“I’m Aboriginal. I’m Just Not The Aboriginal You Expect Me To Me.” // REVIEW OF “Am I Black Enough For You?” By Anita Heiss #AWW2016

Posted in Articles, Autobiography, Book/Video Reviews, Media Archive, Native Americans/First Nation, Oceania on 2016-08-17 02:31Z by Steven

“I’m Aboriginal. I’m Just Not The Aboriginal You Expect Me To Me.” // REVIEW OF “Am I Black Enough For You?” By Anita Heiss #AWW2016

A Keyboard and An Open Mind: The Blog of Avid Reader and Writer, Emily Witt
2016-08-15

Emily Witt

Title: Am I Black Enough For You?
Author: Anita Heiss
Genre: Memoir/Non-fiction
Date Read: 01/08/2016 – 09/08/2016
Rating: ★★★★

Normally memoirs don’t really get more than three stars from me. It’s not that they’re terrible, just that they’re not a genre I have much interest in, so even if I find the writer interesting, that’s not necessarily the case for the writing itself.
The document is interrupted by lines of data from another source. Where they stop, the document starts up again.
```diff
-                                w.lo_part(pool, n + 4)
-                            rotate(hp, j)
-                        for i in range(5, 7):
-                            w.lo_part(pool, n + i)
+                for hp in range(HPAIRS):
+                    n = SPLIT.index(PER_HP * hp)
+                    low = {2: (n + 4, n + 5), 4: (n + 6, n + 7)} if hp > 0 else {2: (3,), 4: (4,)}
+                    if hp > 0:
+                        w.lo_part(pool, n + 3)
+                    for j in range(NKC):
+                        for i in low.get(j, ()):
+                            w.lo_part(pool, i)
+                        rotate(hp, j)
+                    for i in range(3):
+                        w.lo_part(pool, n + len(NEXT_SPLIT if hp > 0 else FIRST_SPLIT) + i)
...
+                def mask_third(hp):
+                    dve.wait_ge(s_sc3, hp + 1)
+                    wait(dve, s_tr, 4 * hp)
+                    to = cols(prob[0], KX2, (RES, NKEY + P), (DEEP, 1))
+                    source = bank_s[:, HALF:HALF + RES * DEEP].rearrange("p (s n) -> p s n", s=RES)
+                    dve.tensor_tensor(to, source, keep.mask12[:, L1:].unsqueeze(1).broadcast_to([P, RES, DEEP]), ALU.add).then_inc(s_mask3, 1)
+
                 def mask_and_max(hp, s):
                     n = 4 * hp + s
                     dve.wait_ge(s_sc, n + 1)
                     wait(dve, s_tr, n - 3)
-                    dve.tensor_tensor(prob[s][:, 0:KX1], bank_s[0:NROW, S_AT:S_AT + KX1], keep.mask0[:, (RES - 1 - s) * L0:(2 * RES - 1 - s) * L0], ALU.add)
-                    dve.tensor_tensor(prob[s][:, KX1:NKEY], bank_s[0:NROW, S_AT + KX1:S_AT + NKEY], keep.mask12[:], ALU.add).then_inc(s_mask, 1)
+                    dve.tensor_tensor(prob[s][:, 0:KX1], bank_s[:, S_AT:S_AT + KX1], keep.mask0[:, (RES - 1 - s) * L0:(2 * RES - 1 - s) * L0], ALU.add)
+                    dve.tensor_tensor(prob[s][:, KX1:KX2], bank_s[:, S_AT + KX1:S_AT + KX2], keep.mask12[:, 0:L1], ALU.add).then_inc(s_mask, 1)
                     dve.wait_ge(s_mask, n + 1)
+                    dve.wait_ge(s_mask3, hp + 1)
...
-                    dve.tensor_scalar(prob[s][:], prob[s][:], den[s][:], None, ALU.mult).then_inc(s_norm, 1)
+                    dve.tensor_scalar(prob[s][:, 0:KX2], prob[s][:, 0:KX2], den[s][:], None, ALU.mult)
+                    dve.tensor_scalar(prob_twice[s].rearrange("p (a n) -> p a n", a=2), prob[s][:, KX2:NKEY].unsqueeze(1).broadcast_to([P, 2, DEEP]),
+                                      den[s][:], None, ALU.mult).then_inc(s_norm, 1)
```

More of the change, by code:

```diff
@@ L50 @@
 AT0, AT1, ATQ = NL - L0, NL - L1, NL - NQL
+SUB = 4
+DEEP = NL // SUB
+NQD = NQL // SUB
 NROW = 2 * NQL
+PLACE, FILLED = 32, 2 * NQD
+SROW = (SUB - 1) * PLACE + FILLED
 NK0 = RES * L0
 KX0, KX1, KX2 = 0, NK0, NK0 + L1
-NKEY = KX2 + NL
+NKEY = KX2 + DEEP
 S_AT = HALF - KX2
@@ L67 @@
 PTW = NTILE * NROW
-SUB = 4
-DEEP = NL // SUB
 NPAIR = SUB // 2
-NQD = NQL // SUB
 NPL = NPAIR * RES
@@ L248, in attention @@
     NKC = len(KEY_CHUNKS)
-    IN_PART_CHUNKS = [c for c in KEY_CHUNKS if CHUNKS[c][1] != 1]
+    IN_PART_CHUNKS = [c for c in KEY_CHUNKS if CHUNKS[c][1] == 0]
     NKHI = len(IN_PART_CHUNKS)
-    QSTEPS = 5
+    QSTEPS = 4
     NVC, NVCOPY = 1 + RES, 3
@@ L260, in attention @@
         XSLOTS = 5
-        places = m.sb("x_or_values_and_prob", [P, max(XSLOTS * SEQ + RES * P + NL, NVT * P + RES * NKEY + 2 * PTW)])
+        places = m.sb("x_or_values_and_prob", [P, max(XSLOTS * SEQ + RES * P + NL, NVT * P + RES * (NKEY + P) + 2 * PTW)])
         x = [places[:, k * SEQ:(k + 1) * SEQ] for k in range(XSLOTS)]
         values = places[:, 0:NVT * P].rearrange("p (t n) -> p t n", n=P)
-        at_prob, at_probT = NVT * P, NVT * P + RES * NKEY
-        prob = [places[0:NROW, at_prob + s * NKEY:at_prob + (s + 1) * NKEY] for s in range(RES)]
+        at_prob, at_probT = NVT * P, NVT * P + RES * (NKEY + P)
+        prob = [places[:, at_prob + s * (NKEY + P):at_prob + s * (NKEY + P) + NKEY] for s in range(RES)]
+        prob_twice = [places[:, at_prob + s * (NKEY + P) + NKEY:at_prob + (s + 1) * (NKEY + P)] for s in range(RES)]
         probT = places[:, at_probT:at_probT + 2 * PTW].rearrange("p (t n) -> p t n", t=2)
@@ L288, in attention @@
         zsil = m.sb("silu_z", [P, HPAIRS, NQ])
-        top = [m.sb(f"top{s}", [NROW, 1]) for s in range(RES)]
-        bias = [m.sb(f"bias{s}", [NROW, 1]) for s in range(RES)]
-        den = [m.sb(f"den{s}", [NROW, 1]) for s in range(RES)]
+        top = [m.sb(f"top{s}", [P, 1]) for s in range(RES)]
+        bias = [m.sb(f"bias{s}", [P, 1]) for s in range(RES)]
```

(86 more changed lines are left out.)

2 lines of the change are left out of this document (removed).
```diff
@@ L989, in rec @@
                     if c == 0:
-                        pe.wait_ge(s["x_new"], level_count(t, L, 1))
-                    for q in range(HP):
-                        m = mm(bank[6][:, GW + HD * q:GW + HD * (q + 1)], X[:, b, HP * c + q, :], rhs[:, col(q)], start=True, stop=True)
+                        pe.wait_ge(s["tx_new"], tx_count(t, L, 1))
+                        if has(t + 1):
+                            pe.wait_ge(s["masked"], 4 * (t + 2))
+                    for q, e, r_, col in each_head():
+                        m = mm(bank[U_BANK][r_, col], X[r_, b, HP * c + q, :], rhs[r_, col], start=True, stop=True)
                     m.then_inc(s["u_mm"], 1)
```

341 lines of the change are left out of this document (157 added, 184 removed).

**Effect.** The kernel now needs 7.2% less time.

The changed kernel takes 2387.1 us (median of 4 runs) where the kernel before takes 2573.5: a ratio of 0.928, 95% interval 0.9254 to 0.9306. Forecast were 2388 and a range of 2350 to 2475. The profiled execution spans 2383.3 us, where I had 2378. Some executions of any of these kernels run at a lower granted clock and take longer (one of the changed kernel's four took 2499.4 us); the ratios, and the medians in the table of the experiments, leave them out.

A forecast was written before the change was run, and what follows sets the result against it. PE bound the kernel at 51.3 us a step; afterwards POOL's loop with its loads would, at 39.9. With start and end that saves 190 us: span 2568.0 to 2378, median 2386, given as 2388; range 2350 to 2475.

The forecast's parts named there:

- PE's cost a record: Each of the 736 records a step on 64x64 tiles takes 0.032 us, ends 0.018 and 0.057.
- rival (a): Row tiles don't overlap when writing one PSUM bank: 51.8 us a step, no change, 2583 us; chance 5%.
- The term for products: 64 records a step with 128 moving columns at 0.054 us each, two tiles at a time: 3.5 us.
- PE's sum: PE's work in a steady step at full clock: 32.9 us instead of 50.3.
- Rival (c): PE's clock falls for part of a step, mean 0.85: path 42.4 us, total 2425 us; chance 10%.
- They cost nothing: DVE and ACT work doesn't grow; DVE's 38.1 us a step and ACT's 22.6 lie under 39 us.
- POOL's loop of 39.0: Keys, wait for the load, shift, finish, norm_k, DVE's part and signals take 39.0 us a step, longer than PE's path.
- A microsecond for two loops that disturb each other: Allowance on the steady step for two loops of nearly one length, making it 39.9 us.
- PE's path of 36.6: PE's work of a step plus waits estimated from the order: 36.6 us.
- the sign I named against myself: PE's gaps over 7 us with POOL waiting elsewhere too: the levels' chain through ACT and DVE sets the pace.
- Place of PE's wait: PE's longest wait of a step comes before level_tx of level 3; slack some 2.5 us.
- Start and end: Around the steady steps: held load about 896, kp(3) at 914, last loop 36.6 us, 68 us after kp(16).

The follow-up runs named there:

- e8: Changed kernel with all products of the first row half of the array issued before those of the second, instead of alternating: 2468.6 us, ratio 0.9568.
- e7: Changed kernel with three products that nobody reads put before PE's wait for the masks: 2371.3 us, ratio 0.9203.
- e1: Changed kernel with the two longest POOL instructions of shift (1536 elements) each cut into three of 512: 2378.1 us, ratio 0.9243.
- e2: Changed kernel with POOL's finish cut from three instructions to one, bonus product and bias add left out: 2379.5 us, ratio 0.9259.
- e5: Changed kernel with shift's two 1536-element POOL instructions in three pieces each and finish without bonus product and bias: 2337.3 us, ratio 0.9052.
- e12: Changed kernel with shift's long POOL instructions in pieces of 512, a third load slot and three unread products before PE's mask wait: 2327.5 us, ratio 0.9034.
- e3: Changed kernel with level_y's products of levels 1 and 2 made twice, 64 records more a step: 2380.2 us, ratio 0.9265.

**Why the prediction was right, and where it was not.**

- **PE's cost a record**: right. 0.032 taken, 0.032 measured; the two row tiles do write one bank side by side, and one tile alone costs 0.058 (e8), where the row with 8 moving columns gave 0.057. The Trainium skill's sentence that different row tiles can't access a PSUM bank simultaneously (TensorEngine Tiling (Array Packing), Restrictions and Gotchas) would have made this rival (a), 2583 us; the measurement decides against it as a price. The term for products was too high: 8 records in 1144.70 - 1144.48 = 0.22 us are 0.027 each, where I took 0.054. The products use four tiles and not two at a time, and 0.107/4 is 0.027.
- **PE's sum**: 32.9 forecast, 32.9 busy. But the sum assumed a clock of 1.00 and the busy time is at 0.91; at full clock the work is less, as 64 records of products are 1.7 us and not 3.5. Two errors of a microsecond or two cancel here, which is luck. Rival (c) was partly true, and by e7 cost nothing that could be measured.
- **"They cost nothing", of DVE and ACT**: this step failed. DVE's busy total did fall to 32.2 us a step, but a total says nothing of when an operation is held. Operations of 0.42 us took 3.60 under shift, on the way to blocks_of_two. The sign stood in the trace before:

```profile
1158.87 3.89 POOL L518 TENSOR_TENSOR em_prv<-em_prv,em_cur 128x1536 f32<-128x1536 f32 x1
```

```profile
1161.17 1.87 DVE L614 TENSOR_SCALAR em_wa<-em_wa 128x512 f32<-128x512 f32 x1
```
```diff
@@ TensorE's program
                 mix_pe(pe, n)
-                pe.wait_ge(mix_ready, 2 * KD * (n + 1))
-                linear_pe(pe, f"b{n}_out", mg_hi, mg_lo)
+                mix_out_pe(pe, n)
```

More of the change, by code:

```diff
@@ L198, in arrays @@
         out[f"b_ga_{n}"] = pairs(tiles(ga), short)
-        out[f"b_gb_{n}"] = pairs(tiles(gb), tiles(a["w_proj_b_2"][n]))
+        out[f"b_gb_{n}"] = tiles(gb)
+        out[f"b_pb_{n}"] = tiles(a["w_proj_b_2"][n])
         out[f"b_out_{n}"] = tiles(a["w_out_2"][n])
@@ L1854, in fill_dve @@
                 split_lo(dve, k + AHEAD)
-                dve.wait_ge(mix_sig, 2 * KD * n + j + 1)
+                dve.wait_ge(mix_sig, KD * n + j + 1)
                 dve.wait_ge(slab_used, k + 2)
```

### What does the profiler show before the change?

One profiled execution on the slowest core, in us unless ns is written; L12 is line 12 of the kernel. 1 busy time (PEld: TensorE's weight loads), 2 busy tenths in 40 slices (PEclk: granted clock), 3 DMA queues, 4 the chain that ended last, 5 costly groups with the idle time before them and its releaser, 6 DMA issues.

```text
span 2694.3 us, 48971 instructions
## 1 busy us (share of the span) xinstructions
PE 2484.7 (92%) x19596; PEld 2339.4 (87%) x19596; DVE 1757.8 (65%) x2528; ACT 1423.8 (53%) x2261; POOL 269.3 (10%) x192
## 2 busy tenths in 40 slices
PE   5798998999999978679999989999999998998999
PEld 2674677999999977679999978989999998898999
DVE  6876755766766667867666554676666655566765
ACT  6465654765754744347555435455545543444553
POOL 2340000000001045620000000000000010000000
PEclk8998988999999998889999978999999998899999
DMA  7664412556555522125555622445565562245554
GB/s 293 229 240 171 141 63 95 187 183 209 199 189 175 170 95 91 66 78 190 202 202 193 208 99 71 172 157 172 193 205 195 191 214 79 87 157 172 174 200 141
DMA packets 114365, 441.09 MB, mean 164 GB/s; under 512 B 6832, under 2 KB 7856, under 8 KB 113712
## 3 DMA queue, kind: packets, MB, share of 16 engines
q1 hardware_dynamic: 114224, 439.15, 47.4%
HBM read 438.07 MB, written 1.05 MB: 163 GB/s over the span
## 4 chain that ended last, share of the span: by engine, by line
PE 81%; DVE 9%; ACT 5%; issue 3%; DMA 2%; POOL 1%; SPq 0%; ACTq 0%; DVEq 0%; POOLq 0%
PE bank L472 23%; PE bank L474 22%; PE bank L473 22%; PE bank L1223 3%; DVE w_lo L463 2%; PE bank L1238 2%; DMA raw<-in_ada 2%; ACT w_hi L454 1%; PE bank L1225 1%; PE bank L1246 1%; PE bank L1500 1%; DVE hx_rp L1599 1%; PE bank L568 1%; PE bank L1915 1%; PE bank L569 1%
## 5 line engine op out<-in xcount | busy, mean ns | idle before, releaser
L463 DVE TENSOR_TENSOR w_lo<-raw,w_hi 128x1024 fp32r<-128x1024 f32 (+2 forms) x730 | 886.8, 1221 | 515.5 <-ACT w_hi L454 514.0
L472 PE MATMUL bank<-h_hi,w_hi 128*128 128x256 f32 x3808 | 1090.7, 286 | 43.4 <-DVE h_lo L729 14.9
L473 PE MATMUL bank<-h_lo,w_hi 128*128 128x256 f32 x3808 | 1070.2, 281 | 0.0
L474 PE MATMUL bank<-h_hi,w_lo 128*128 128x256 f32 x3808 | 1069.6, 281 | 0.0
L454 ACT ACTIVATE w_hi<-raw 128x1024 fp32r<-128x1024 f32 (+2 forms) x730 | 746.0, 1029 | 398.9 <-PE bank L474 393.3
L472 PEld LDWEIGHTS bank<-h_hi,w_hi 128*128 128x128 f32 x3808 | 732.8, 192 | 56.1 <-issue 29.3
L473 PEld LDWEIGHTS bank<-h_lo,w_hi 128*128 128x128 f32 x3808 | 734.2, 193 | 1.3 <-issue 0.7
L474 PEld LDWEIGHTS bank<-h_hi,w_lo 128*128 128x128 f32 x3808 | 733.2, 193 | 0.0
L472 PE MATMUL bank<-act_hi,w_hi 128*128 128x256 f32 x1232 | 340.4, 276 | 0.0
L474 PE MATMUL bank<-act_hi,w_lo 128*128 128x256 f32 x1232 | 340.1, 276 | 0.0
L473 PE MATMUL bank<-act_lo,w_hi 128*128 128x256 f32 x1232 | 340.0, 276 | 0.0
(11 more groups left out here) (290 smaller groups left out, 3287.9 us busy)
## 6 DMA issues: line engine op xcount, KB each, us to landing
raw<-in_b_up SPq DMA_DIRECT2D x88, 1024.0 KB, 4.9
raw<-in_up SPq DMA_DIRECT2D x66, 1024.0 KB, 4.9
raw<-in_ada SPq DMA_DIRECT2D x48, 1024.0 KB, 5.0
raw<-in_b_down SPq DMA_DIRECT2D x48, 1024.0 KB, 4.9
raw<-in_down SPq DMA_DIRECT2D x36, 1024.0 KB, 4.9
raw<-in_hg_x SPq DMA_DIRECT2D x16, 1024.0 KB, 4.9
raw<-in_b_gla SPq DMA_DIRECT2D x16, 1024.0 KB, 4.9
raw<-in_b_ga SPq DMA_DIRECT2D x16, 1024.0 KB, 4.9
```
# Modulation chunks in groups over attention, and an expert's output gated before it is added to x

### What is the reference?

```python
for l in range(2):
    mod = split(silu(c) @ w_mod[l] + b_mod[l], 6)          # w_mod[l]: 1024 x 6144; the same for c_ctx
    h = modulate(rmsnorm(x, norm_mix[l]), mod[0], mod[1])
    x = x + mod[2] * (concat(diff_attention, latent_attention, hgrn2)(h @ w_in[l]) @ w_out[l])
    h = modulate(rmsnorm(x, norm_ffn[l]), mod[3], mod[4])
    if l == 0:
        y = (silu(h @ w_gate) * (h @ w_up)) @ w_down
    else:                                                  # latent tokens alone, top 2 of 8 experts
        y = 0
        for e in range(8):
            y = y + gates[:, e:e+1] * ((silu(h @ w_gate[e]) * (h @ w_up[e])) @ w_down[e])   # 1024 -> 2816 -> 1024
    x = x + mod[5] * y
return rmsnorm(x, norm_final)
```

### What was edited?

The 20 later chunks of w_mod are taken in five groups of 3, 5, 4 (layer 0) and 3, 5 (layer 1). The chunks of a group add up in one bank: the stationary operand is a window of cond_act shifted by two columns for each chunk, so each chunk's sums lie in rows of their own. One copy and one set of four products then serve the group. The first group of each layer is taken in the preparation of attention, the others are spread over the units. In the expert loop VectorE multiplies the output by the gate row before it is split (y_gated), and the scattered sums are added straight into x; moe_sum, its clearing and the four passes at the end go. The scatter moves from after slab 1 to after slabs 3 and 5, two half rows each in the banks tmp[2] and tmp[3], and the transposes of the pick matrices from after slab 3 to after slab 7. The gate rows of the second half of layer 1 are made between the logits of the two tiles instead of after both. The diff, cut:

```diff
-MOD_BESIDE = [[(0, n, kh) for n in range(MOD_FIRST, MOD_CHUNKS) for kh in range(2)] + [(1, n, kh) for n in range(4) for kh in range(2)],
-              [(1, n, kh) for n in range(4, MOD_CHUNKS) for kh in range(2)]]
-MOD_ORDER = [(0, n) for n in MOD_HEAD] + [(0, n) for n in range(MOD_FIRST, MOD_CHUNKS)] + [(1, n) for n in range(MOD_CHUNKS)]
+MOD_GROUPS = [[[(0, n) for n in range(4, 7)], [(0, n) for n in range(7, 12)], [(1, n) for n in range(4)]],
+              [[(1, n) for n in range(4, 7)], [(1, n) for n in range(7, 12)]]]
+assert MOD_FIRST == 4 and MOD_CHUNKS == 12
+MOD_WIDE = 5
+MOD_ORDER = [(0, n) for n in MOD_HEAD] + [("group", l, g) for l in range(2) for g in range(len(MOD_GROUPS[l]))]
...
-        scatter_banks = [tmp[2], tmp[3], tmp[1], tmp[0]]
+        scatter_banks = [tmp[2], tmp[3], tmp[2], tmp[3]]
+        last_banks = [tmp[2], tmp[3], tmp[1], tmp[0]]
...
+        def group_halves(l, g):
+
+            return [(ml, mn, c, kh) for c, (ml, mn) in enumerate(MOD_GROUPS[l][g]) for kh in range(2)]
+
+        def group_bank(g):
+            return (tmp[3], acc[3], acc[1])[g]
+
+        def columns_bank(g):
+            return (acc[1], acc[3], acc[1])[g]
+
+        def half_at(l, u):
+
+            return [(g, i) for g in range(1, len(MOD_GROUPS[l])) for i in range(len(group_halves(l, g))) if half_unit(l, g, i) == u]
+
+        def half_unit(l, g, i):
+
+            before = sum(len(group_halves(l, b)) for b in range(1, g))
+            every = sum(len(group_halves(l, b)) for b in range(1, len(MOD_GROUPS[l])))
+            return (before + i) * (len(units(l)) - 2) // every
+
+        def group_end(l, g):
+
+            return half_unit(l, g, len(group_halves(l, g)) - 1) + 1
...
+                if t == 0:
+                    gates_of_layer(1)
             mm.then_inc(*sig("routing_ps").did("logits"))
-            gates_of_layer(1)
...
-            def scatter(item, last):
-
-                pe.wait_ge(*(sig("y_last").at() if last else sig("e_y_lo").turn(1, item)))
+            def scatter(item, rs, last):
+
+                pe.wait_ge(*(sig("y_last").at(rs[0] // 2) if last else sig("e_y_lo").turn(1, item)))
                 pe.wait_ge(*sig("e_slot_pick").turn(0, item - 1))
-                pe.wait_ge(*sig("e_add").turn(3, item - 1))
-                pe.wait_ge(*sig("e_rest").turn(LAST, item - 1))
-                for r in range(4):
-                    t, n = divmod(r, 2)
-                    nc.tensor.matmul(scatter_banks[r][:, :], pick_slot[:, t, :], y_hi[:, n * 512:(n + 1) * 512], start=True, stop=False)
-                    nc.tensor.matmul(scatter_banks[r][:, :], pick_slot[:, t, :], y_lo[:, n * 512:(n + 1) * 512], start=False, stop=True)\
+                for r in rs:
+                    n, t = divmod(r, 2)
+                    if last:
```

Fortunately, I found Anita Heiss’ memoir to be thought-provoking and easy to read, and it helped me to understand how our Aboriginal Australians form their identity.

In 2009, Anita Heiss found herself as one of seventeen successful Aboriginal people targeted by “journalist” (I use that term loosely) Andrew Bolt, who accused them in his nationally-distributed newspaper column, as well as online, of “choosing” to identify as Aboriginal to further their careers. Four of these Aboriginal people took Bolt, and the Herald and Weekly Times to court, arguing that he had breached the Racial Discrimination Act (RDA). They won the case…

Read the entire review here.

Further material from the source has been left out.